Capital of Japan's southernmost prefecture, Kagoshima (pop. 535,000) faces the Kinko-wan Bay and the Sakurajima Volcano, menacing to erupt at any time. Kagoshima enjoys a sunny subtropical climate and has a relaxed atmosphere.
Kagoshima is often compared to its sister city of Naples in Italy, because of their palm-tree lined streets, hot-tempered inhabitants and their respective volcano (Vesuvius for Naples and Sakurajima for Kagoshima).
Kagoshima (pop. 544,000) played an important role in Japanese history. The region, formerly known as Satsuma was dominated by 29 generations Shimazu lords for over 700 years till the 1867 Meiji Restoration.
Satsuma was an important trading port with China and one of the earliest point of contact with the West. The first European to arrive in Japan were Portuguese on a Chinese ship blown off-course to the Tageshima Island (about 100km South of Kagoshima City) in 1543. They introduced the first primitive guns to Japan, which was to lead to a series of internal wars and finally the unification of the country under the great leaders of the Azuchi-Momoyama period (1568-1600) that were Oda Nobunaga, Toyotomi Hideyoshi and Tokugawa Ieyasu.

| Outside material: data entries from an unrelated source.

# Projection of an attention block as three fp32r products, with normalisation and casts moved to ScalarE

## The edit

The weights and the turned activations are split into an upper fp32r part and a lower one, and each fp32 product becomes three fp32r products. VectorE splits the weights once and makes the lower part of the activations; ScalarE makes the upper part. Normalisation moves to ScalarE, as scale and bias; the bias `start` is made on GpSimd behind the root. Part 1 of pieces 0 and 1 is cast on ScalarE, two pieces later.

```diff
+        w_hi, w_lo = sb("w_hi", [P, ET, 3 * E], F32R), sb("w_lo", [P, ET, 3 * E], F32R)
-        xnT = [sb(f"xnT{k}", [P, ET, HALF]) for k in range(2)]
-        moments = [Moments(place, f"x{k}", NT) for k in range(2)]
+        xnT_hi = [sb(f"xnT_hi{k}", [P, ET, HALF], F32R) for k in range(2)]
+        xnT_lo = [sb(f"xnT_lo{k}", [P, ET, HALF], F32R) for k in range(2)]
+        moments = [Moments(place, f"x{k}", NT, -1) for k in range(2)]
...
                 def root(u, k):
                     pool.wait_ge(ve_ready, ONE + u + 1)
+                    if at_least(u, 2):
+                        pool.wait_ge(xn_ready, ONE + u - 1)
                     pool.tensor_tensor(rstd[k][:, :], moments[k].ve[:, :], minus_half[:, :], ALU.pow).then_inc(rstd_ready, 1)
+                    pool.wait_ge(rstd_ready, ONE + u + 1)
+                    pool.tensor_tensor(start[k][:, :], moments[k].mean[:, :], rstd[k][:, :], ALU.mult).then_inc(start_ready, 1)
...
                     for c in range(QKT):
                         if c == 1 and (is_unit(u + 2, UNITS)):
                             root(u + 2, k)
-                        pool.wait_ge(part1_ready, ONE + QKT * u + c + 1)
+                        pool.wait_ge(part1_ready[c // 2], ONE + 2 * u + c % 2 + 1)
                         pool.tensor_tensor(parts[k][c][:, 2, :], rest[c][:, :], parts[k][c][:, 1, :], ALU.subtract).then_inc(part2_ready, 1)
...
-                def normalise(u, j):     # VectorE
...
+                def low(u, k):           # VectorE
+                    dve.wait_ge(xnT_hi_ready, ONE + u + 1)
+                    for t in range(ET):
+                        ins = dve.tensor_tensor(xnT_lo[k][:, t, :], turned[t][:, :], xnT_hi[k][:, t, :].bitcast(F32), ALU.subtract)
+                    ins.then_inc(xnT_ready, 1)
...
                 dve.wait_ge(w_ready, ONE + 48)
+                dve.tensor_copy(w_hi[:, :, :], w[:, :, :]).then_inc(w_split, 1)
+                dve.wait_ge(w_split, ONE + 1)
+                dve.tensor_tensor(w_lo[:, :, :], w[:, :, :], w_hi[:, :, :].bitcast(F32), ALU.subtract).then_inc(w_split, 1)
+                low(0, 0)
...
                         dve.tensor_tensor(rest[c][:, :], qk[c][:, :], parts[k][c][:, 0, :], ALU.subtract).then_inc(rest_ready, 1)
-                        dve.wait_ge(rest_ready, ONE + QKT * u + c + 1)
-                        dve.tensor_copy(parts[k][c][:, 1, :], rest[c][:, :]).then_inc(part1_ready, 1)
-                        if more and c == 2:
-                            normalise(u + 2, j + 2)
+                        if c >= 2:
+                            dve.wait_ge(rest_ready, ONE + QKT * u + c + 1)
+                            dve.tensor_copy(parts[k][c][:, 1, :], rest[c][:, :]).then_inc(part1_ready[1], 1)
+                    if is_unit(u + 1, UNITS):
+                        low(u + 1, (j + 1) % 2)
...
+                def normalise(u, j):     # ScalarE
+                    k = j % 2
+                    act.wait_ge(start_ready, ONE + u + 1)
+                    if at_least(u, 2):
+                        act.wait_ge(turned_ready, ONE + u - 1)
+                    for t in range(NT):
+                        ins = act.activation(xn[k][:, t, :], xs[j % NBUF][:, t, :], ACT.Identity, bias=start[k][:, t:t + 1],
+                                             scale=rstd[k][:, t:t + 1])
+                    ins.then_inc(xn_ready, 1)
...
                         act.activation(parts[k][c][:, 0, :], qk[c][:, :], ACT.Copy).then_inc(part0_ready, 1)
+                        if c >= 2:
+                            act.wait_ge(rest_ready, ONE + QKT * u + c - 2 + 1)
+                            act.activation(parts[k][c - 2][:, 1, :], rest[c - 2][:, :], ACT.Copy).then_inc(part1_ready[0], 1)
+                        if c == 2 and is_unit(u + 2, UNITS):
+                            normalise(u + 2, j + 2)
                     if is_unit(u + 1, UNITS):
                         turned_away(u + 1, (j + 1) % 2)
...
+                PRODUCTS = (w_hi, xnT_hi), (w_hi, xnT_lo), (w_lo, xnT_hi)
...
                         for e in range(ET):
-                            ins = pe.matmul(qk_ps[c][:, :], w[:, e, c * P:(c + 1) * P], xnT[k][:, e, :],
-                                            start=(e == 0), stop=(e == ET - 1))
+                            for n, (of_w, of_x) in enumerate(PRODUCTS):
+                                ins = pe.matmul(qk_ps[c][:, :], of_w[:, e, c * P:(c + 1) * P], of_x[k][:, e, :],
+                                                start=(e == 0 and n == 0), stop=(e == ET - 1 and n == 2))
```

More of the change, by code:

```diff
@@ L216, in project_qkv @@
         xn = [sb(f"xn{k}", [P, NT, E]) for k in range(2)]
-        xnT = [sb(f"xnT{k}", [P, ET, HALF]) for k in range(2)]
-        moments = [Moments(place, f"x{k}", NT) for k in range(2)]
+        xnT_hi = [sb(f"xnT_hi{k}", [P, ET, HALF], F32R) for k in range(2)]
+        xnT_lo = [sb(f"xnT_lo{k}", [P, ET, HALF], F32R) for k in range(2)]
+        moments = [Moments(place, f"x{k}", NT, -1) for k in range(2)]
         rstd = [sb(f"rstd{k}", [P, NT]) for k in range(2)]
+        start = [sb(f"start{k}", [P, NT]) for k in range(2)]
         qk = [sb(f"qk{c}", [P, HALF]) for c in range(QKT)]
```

The Jesuit missionary Francisco de Xavier visited Kagoshima in 1549 (=> see also Nagasaki and Yamaguchi). A church and a memorial are deicated to him nowadays.
In 1609, Satsuma invaded the islands of Okinawa, and the Northern half is still part of Kagoshima prefecture to this day. However, the harsh treatment they inflicted on the Okinawans left resentment and suspicion toward mainland Japanese almost to this day (combined with the unnecessary resistance against US troops during WWII and resulting in the massacre of 130,000 civilians, which Okinawans blame on indoctrination from the Japanese government).
Daimyo Shimazu Nariakira introduced modern technology from the West and built Japan's first factory in the 1850's. He sent 17 young men to study Western system and technologies in the UK in 1865.
At their return, allied with the Mori daimyo of Hagi in Choshu, and some samurai from Tosa, Satsuma samurai (mostly from Kagoshima) led the 1867 rebellion against the Tokugawa regime to restore imperial power.
The most famous samurai from Kagoshima were probably Saigo Takamori, sometimes considered as the "last samurai", and Okubo Toshimichi. You'll find several reminders of both men around Kagoshima, including a statue of Saigo near the City Art Museum, and one of Okubo near Takamibashi Tram station.
One of the highlights of Kagoshima is the Iso-teien Garden (磯庭園), laid out in 1660 by the Shimazu lord of the time. Note that it used the Sakurajima volcano as part of the scenery.
Kagoshima has numerous museums, including the Shōkō Shuseikan, next to the Iso Garden, that is housed in Japan's first factory. There is also the City Art Museum, Kagoshima Prefectural Museum of Culture on the site of the former Tsurumaru-jo Castle, and the Kagoshima Prefectural Museum concentrating on science and natural history.
Sakura-jima Volcano 桜島火山
Sakurajima is so active that eruptions of smoke and ash are almost as common as rain. The last major eruption were in 1914 (when the island became a peninsula from the large amount of lava that overflowed), 1915, 1946, 1955 and 1960.
Visitors are not allowed to climed to the top of the volcano, but there are several good lookouts on its side and around, including Yunohira and Arimura.
How to get there
There are only direct trains between Kagoshima Central and Miyazaki (2h, ￥2,420). Trains to Kumamoto (1h, ￥3,150) or Fukuoka (2h20min, ￥5,360) require a change at Shin-Yatsushiro.
JAL and ANA both have flights between Kagoshima and Tokyo (Haneda), Nagoya (Chuubu) and Osaka (Itami).
JAL also flies to Okayama, Takamatsu, Matsuyama, Hiroshima-Nishi, Fukuoka, as well as the southern islands of Tanegashima, Yakushima, Amami-Oshima, Kikaijima, Tokumoshima, Okinoerabu and Yoron. ANA has flights to Sapporo and Naha (Okinawa).
Kumamoto Airport is 1 hour from the city centre by bus (￥1,200).